The First Circuit held the same in United States v. Rehlander, 666 F.3d 45, 48 (1st Cir. 2012). In ruling that a statute prohibiting the possession of firearms by persons committed to a mental institution could not apply to temporary involuntary emergency hospitalizations based only on ex parte procedures, the court explained that after the Supreme Court’s decision in D.C. v. Heller, 554 U.S. 570 (2008):

[T]he right to possess arms (among those not properly disqualified) is no longer something that can be withdrawn by government on a permanent and irrevocable basis without due process. Ordinarily, to work a permanent or prolonged loss of a constitutional liberty or property interest, an adjudicatory hearing, including a right to offer and test evidence if facts are in dispute, is required.

The No-Fly List firearms prohibition would undermine many principles fundamental to our nation’s scheme of ordered liberty, including the right to keep and bear arms, the presumption of innocence, and the right to due process.  Regardless of the result of the ongoing political dispute over the ban, it is in conflict with the protections set out in the Constitution.  
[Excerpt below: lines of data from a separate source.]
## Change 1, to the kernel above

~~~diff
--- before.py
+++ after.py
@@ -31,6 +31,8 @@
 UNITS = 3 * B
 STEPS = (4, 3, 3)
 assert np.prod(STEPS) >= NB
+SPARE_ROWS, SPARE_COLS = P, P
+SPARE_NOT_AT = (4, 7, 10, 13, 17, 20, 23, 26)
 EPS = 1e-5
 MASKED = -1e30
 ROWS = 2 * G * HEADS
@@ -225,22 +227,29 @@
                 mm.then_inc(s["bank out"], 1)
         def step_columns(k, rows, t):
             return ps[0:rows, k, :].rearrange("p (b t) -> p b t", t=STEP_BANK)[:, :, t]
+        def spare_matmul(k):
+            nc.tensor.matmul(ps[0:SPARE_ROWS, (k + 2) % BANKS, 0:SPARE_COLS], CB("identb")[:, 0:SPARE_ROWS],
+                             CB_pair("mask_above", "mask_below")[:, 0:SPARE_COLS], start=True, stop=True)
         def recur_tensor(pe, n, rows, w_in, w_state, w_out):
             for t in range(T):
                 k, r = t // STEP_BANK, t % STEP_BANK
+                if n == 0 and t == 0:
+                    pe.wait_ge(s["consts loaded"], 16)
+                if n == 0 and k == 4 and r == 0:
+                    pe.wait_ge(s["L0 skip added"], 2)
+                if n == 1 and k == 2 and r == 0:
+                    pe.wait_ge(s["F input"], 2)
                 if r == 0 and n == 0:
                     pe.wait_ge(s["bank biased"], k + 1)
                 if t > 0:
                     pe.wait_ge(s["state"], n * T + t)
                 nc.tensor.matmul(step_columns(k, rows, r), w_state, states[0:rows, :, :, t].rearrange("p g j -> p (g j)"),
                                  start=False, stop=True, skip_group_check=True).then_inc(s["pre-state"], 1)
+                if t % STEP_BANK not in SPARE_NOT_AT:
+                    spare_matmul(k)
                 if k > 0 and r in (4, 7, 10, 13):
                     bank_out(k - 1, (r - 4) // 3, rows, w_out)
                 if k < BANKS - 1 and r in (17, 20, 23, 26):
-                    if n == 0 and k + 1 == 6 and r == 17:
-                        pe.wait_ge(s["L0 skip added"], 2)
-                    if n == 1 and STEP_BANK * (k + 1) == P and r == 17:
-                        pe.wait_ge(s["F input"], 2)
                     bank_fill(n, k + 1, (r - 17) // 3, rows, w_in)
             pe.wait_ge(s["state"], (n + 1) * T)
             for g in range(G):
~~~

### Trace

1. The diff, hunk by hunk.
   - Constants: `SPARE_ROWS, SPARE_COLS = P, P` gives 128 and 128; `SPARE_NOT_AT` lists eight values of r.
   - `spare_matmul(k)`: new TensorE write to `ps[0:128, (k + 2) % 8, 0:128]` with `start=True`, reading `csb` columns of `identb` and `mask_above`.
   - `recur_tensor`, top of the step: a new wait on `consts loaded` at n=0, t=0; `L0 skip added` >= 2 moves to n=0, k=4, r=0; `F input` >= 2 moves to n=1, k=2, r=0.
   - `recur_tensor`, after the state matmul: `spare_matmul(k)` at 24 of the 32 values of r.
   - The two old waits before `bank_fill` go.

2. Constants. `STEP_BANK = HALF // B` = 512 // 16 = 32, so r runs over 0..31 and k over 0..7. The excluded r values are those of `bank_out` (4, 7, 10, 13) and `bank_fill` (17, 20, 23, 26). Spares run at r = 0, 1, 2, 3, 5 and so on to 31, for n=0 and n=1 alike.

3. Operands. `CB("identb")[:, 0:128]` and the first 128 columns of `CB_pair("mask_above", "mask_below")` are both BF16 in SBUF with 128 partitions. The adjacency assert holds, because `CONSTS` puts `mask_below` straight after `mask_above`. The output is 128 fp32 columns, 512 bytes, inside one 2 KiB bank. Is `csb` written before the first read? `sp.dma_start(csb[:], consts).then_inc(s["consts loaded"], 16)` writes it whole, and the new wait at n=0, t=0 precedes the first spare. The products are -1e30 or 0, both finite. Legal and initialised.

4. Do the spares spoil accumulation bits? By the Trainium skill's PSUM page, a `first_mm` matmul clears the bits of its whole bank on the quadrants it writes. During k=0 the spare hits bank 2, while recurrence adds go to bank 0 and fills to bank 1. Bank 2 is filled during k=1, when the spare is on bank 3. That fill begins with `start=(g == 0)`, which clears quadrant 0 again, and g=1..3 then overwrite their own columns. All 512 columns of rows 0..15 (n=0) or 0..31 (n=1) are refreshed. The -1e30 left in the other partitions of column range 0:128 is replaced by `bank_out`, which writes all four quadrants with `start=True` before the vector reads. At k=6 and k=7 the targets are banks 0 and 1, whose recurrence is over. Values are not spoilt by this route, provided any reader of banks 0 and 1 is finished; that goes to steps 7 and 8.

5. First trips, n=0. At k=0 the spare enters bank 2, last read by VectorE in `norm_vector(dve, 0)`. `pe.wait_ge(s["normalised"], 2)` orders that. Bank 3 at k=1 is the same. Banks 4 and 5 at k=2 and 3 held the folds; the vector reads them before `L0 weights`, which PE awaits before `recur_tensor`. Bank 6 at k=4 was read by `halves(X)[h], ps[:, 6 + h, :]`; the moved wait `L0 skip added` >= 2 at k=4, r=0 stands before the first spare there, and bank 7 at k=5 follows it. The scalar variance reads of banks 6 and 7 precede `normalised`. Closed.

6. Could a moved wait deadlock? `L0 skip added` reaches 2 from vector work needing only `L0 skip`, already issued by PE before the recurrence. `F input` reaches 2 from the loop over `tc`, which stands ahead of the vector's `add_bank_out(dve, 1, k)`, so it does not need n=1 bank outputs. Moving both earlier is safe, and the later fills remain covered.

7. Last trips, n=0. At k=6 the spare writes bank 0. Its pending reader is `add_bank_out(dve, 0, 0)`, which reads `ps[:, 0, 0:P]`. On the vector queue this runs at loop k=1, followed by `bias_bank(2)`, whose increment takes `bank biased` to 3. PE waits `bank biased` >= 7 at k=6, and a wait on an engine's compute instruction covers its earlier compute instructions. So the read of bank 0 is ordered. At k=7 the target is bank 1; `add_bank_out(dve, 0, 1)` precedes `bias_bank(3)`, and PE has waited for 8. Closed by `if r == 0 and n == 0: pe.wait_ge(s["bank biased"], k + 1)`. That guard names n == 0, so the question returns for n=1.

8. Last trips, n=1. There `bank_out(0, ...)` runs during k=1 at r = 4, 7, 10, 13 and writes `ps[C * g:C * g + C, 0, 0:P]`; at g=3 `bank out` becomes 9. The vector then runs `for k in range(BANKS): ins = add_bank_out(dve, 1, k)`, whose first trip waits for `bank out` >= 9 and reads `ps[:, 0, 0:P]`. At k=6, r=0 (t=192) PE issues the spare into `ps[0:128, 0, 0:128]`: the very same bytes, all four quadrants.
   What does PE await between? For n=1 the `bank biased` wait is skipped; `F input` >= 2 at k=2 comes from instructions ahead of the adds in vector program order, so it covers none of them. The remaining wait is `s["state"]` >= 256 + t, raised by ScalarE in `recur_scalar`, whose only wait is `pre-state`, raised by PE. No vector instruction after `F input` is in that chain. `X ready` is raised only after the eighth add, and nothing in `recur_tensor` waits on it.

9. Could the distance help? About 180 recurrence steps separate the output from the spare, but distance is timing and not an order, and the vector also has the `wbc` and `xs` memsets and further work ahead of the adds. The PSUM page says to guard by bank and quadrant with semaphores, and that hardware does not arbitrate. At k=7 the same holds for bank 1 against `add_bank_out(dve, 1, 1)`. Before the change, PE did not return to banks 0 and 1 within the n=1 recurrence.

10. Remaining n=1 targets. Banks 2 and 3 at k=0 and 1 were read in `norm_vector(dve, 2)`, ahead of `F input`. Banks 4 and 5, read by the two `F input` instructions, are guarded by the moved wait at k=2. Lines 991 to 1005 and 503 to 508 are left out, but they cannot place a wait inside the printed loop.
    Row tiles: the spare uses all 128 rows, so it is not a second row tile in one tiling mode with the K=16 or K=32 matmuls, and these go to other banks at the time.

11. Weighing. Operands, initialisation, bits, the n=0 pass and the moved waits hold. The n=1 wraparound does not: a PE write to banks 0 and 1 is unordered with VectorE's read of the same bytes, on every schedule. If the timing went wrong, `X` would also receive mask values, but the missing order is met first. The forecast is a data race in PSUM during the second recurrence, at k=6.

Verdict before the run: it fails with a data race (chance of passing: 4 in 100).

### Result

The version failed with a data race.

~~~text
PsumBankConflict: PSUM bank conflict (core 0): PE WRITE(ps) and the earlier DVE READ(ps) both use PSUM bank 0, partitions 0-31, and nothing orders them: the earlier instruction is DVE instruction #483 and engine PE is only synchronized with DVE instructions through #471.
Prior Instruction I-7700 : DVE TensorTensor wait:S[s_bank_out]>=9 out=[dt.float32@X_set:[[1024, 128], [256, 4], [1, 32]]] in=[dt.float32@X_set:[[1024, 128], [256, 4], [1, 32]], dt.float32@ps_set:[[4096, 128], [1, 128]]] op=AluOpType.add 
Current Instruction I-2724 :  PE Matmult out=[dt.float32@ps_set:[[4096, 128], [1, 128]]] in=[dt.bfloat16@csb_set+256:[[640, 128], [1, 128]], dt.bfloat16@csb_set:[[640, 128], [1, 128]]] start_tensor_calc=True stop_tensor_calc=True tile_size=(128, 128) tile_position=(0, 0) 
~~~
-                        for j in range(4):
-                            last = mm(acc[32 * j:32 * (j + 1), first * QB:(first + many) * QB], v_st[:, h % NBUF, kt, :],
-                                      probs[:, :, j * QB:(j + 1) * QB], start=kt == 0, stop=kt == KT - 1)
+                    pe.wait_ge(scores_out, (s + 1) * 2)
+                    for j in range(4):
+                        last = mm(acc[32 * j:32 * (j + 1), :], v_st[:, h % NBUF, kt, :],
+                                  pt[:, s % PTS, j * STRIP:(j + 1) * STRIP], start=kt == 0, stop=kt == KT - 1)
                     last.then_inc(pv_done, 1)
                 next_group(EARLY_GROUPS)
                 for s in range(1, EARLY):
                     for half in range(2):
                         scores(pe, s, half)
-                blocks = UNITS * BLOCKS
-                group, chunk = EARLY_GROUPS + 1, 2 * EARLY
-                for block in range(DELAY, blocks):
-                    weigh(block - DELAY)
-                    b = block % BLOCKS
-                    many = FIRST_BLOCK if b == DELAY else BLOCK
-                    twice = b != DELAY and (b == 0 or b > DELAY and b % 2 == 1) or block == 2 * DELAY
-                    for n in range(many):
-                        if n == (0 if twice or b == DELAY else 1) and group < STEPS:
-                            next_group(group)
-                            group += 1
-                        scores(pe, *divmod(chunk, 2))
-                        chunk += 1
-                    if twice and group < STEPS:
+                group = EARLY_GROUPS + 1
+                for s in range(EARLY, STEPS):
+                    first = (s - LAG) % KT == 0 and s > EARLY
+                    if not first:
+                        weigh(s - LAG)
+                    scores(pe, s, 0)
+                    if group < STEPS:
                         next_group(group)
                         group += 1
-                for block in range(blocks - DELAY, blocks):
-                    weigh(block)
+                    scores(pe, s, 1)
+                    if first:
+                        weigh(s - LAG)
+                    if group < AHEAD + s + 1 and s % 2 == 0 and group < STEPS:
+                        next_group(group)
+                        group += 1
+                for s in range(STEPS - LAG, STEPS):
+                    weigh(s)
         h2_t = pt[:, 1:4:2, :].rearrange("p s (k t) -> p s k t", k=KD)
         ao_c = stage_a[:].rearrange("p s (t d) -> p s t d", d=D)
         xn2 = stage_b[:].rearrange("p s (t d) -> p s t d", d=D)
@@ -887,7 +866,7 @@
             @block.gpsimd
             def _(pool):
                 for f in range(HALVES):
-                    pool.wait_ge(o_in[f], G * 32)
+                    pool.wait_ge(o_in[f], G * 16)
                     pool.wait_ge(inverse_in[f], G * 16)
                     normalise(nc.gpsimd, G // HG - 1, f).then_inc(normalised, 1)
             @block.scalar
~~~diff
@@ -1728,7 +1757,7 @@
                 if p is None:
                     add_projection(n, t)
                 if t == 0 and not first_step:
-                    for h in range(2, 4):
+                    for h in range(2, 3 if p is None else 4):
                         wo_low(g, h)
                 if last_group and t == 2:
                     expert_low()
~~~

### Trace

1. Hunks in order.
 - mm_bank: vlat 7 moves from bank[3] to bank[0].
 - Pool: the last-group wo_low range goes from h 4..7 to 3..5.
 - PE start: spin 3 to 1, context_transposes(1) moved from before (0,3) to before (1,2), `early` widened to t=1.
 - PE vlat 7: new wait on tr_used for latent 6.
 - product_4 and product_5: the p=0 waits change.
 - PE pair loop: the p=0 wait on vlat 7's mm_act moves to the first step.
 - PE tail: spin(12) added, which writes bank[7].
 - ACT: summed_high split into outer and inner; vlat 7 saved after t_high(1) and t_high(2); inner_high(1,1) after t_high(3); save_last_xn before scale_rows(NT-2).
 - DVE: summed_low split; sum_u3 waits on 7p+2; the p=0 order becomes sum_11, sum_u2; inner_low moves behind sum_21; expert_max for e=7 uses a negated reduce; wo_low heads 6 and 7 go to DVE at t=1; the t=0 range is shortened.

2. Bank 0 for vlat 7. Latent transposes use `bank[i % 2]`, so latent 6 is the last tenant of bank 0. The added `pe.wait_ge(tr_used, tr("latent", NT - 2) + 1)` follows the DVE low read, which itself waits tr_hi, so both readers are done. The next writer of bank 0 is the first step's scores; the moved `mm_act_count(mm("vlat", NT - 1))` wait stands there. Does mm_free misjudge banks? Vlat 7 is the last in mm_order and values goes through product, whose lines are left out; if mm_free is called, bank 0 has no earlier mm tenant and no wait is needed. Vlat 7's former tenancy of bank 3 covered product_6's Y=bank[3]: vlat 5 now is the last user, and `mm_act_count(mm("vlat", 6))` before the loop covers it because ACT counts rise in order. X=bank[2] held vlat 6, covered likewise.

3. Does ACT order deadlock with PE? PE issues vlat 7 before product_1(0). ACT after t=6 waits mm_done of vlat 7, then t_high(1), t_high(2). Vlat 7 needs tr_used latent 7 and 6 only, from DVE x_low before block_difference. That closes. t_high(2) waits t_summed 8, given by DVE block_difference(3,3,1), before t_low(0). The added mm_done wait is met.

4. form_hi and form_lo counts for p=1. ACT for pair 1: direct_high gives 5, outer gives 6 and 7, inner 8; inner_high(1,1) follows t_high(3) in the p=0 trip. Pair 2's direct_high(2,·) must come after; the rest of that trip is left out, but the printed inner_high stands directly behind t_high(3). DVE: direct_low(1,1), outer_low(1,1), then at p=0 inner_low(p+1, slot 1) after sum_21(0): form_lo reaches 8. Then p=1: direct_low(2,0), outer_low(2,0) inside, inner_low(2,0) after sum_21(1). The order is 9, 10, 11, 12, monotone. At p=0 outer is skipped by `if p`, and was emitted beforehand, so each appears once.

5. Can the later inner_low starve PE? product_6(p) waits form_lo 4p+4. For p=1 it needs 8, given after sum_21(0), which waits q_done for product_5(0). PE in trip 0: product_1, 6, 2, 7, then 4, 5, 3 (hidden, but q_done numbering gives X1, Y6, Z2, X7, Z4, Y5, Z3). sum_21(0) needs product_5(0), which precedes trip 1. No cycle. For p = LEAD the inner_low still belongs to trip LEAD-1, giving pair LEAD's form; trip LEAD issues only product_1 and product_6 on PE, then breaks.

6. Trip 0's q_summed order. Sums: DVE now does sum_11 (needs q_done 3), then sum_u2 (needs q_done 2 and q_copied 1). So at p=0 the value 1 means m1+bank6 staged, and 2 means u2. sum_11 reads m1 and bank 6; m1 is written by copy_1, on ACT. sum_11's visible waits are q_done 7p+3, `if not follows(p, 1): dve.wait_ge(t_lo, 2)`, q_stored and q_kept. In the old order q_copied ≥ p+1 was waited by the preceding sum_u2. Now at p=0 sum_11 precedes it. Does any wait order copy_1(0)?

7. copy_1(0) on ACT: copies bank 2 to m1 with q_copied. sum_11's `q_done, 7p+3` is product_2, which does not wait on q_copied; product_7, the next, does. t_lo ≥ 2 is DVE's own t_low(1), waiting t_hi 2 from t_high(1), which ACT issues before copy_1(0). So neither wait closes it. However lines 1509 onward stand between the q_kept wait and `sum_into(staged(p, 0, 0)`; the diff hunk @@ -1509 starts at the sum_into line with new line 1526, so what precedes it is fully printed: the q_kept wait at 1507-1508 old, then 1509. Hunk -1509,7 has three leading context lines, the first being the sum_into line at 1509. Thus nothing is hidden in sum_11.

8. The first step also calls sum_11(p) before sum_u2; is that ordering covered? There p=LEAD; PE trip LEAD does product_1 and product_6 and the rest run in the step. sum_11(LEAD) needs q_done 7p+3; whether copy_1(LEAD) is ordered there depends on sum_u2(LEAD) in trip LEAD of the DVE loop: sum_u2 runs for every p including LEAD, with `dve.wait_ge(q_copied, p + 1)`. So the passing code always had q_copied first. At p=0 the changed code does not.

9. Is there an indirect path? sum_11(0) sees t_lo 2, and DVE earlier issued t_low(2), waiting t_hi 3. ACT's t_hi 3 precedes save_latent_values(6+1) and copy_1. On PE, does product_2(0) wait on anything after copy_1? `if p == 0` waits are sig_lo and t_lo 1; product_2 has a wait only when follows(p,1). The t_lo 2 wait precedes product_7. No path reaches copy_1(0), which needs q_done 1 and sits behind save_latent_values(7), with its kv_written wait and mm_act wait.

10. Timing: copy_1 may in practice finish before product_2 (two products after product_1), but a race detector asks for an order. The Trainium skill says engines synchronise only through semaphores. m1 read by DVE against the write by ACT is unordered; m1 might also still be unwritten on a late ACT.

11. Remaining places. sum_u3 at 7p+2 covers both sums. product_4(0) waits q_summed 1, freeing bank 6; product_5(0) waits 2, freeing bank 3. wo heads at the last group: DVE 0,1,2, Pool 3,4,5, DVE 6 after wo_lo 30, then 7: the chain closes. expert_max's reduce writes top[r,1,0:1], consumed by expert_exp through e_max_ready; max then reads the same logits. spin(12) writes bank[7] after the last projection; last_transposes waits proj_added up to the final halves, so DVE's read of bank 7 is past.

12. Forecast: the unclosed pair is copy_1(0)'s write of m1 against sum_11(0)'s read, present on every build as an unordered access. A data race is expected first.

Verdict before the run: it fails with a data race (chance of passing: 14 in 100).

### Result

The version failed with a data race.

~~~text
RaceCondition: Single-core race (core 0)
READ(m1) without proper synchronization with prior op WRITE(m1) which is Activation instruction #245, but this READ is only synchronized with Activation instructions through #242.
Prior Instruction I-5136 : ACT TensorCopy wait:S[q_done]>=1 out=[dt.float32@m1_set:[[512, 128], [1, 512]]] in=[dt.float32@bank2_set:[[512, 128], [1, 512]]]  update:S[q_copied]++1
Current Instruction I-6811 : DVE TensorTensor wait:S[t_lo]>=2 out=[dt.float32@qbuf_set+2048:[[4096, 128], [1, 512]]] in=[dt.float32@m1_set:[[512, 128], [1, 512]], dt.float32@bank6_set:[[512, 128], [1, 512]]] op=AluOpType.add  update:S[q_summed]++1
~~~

That is not to say that any restriction on the Second Amendment rights of individuals on the No-Fly List is necessarily unconstitutional.  Indeed, many prior restraints have been widely accepted in the Second Amendment context, some of which could likely be tailored to achieve the government’s interest in preventing suspected terrorists from possessing firearms without violating the Constitution. But to deprive Americans of a fundamental right because of their inclusion on a secret government list that is compiled on the basis of secret criteria and virtually impossible to challenge is fundamentally unconstitutional and should offend every American’s sense of fairness.